Immer wieder etwas Neues! So wie Paris-Roubaix nicht in Paris, sondern in Compiègne startet, beginnt Mailand-Sanremo am Samstag nicht in Mailand, sondern im rund 40 km entfernten Städtchen Pavia. Dort, südlich von Mailand, fand gestern Abend auf der „Piazza della Vittoria“ die Mannschaftsvorstellung statt, und von dort geht es ab 10.00 Uhr in einer 5,7 km langen „Prozession“ zum definitiven Start, der um 10.15 Uhr gegeben wird.

Vor den 175 Teilnehmern, unter ihnen auch die Luxemburger Alex Kirsch und Arthur Kluckers, liegt eine 288 km lange Strecke mit der Ersteigung des „Turchino“ (532 m), den drei „Capi“ („Mele“, „Cervo“ und „Berta“), der „Cipressa“ (239 m) und dem „Poggio“ (160 m). Wer dort als Erster am weltweit bekannten roten Telefonhäuschen vorbeikurvt, hat gute Aussichten auf einen Podiumsplatz, denn bis ins Ziel auf der Via Roma von Sanremo verbleiben nur mehr knappe sechs Kilometer.

Pogacar unschlagbar?

Mailand-Sanremo ist ein in vielerlei Hinsicht einmaliges Rennen. Mit seinen 288 km (293,7 inklusive Anfahrtsstrecke) bleibt es von der Länge her im internationalen Radsportkalender unerreicht. Es wurde sowohl von „Legenden“ (Eddy Merckx, 7 Siege) als auch von „Nobodys“ (Neoprofi Marc Gomez, 1982, nach einer 286 km langen Flucht) gewonnen, ist von der Streckenführung her wohl das „leichteste“ aller fünf „Monumente“, aber auch dasjenige mit dem am schwersten zu prognostizierenden Ausgang.

Wie üblich verspricht Mailand-Sanremo ein Roulettespiel zu werden. Als Chef am Tisch empfiehlt sich Tadej Pogacar, der für so manchen Insider in diesem Frühjahr als unschlagbar bei solch einem schweren Rennen gilt.
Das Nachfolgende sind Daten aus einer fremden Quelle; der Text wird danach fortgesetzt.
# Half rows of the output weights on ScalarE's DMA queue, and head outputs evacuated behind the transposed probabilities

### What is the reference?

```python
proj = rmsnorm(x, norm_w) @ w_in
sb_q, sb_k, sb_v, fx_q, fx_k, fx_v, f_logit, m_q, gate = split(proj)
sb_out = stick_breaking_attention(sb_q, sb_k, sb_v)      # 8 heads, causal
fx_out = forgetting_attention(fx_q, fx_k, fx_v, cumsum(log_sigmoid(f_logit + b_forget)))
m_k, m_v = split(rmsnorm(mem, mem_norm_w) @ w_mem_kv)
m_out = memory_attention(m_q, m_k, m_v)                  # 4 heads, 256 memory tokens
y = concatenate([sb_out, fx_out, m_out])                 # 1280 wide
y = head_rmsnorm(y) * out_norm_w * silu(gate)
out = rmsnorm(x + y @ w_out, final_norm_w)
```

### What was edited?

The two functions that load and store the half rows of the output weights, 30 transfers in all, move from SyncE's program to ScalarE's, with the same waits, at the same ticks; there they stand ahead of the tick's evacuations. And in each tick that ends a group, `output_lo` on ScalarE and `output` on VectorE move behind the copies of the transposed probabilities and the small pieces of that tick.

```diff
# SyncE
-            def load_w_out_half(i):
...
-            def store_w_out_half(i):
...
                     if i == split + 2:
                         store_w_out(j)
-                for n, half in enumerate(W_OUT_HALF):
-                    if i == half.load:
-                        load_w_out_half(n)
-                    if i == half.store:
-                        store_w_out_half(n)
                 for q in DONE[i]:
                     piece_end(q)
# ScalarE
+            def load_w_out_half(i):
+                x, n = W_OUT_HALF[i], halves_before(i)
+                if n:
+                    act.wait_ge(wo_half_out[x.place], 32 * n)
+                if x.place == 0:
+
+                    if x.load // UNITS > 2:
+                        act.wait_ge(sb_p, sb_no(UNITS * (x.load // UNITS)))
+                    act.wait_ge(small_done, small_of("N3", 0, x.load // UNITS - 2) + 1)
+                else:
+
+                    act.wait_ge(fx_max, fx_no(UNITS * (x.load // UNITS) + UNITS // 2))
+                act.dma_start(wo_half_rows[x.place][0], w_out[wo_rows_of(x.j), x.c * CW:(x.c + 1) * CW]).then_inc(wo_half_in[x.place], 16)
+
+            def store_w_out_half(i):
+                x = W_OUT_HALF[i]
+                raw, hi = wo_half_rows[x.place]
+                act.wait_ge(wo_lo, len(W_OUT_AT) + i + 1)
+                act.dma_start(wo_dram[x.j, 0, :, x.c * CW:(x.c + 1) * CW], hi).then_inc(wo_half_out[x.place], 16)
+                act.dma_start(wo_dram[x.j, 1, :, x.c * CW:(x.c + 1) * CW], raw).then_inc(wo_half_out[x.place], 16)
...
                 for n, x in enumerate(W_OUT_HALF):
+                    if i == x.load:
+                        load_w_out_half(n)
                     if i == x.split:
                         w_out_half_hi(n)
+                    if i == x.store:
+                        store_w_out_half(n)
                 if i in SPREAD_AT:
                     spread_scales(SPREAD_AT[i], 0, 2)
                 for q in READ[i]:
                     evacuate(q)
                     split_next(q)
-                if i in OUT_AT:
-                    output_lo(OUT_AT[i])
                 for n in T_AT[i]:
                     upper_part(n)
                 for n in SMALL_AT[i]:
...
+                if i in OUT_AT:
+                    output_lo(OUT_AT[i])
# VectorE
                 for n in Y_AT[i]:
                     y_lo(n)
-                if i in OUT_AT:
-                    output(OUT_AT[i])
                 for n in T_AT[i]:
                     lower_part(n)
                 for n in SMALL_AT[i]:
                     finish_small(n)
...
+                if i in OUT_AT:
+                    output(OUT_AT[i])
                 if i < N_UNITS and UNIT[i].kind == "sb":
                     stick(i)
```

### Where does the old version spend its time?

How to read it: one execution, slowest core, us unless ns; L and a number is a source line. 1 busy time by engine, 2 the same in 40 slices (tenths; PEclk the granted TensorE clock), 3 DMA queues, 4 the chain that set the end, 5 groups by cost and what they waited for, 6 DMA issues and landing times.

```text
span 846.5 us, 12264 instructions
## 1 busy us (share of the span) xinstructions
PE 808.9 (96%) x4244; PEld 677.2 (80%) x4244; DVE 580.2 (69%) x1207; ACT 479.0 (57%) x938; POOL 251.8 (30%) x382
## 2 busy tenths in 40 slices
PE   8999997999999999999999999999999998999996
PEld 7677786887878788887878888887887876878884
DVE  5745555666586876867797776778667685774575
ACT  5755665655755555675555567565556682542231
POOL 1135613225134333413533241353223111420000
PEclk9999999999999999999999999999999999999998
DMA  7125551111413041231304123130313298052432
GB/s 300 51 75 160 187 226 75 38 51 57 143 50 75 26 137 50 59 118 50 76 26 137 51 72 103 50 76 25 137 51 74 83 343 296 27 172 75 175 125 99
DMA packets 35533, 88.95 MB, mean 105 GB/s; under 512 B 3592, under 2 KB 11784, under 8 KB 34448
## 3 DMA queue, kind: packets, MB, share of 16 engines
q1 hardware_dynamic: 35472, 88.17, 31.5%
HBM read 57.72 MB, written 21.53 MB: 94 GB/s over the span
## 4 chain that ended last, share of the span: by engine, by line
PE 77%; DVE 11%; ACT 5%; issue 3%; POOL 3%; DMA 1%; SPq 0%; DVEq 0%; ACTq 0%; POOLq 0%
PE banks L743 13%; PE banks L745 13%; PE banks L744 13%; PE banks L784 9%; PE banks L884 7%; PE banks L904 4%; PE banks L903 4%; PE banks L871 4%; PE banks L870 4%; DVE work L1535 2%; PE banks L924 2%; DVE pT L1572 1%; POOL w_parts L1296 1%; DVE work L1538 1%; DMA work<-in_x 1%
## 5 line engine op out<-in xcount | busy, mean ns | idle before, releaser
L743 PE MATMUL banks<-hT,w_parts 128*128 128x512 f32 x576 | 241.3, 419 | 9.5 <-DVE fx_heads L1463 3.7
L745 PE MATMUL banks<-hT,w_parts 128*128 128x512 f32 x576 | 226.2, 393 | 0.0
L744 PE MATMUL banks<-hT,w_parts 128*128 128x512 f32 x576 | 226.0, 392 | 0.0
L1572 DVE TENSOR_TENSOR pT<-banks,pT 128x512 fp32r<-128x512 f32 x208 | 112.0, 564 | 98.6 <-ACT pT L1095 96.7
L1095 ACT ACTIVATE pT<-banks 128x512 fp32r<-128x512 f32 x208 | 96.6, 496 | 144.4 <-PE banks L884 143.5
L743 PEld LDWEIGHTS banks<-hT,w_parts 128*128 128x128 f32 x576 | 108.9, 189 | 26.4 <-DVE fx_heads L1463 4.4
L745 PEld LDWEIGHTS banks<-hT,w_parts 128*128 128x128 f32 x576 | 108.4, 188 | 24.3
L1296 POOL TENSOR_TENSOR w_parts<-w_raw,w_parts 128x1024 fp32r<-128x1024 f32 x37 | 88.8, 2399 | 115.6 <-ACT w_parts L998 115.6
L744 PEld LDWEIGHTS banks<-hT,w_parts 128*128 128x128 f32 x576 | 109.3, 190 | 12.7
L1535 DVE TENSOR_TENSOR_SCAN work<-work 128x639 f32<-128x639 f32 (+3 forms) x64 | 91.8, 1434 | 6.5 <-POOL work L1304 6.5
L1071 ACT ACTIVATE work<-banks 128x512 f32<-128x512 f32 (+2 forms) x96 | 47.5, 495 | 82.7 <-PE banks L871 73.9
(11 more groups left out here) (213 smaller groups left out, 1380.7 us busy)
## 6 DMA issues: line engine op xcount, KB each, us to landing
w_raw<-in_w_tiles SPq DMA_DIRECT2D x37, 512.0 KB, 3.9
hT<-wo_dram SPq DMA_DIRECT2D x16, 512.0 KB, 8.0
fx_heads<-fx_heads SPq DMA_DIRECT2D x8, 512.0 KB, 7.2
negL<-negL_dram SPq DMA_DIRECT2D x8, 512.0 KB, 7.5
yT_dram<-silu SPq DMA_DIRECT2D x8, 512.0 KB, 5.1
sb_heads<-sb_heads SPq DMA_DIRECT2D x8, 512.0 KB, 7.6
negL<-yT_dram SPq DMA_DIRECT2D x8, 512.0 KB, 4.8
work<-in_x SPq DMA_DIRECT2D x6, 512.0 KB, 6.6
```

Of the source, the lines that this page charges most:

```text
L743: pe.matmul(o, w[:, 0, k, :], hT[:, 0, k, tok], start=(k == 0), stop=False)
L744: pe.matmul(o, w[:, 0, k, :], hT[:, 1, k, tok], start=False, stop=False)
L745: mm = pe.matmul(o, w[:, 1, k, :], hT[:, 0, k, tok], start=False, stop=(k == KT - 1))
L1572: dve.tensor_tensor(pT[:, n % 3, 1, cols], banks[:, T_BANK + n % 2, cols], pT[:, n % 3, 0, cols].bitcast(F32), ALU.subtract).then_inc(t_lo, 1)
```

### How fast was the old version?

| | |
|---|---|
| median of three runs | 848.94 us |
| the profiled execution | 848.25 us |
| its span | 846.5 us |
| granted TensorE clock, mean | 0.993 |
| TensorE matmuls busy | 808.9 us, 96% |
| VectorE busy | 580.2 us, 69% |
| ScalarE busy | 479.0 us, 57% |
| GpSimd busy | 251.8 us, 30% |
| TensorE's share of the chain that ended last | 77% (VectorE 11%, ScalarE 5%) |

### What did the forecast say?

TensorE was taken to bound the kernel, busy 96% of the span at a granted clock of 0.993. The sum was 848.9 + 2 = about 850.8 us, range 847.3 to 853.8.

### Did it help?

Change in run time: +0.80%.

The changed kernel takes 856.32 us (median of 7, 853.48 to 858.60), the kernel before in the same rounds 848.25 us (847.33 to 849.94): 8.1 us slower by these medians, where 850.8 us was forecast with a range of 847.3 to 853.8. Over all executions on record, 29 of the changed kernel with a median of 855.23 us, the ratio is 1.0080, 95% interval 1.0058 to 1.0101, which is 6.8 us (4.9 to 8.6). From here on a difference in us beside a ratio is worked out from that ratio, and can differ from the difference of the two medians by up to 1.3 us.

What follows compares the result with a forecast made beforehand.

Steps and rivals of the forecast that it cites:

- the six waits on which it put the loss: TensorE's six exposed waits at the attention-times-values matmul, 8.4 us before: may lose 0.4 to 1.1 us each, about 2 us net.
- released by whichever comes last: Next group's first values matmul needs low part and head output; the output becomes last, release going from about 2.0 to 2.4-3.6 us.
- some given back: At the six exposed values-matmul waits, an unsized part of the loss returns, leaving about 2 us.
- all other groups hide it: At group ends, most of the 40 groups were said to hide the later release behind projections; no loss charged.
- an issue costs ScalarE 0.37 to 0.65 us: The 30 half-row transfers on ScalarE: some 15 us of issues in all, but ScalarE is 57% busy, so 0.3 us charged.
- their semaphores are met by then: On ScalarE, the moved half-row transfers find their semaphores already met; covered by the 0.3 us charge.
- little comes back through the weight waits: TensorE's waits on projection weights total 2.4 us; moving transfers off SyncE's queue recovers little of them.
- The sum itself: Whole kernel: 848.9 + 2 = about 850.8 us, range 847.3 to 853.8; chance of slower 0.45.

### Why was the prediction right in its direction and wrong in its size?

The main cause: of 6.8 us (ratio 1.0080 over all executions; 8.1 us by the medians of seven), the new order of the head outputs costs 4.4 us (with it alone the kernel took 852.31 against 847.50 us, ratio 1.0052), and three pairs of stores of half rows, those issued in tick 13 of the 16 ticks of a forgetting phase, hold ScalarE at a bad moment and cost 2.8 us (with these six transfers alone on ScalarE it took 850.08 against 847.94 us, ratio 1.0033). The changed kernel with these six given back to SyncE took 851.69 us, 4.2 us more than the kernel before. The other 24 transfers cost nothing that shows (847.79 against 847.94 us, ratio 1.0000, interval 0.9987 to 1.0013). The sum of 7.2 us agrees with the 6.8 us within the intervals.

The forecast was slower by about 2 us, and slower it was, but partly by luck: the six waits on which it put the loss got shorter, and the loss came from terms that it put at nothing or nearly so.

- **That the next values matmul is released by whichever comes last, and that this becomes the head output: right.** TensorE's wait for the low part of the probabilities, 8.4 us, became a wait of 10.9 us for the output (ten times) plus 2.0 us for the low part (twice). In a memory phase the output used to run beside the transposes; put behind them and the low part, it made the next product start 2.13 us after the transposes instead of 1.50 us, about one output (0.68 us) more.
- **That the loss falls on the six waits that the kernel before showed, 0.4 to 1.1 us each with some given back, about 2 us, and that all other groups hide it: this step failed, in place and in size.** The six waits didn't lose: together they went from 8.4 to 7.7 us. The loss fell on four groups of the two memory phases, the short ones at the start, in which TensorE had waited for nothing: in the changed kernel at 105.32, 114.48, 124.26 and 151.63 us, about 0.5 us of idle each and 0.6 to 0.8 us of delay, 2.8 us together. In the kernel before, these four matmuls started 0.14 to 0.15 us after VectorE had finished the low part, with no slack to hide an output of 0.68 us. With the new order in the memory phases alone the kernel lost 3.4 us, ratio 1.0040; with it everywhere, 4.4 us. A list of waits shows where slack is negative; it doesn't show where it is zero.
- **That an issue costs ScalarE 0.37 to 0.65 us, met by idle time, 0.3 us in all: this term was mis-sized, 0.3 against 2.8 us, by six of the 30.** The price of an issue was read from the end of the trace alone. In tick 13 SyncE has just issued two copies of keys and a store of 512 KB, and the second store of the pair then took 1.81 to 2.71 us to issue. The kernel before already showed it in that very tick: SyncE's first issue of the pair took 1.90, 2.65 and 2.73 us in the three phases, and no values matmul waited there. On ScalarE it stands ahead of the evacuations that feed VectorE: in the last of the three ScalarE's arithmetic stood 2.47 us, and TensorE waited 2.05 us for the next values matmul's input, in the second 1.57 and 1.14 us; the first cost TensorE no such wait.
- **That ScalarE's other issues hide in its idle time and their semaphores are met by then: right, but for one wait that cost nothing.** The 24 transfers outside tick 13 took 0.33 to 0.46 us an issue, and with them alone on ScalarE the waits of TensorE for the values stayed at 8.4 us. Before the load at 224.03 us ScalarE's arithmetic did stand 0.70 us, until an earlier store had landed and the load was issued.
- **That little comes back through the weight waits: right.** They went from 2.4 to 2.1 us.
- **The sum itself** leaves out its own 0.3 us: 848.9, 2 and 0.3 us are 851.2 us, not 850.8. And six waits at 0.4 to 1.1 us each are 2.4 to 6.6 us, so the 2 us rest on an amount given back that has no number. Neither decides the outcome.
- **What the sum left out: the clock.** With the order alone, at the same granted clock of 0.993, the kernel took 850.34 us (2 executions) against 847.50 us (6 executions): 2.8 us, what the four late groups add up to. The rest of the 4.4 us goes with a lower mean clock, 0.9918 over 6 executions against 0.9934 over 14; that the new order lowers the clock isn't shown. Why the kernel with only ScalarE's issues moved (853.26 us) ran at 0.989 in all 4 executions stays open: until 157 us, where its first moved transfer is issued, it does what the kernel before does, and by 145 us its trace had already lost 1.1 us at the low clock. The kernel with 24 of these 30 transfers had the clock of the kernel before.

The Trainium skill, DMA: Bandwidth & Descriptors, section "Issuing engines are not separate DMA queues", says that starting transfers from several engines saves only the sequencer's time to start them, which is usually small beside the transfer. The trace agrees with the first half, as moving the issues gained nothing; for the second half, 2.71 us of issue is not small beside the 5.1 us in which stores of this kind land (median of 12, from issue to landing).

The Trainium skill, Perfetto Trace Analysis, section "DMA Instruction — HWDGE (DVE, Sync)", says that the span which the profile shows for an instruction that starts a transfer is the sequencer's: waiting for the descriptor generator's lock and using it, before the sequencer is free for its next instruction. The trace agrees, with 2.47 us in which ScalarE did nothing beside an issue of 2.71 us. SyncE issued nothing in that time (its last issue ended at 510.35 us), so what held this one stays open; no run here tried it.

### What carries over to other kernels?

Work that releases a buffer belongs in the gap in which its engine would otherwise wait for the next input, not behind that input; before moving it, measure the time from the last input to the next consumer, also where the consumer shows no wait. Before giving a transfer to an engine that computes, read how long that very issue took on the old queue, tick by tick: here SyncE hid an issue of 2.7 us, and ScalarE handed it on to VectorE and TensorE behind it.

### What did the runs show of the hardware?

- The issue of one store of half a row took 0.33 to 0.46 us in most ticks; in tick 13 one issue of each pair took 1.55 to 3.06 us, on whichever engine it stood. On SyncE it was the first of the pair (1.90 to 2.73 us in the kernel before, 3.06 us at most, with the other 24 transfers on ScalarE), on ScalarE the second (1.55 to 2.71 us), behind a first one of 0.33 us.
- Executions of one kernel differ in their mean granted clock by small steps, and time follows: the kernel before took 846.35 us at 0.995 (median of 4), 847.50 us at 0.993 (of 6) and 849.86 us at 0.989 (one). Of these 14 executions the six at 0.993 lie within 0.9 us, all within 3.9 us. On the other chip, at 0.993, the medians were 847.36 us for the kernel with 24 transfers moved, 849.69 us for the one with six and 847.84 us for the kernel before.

Der 25-jährige Slowene (geb. am 21.9.1998 in Komenda) hat bereits fünf Siege bei drei sogenannten „Monumenten“ aufzuweisen (Liège-Bastogne-Liège 2021, Giro di Lombardia 2021, 2022, 2023, Ronde van Vlaanderen 2023). Mit Mailand-Sanremo könnte er seinem Palmarès einen weiteren Klassiker der Extrasorte hinzufügen.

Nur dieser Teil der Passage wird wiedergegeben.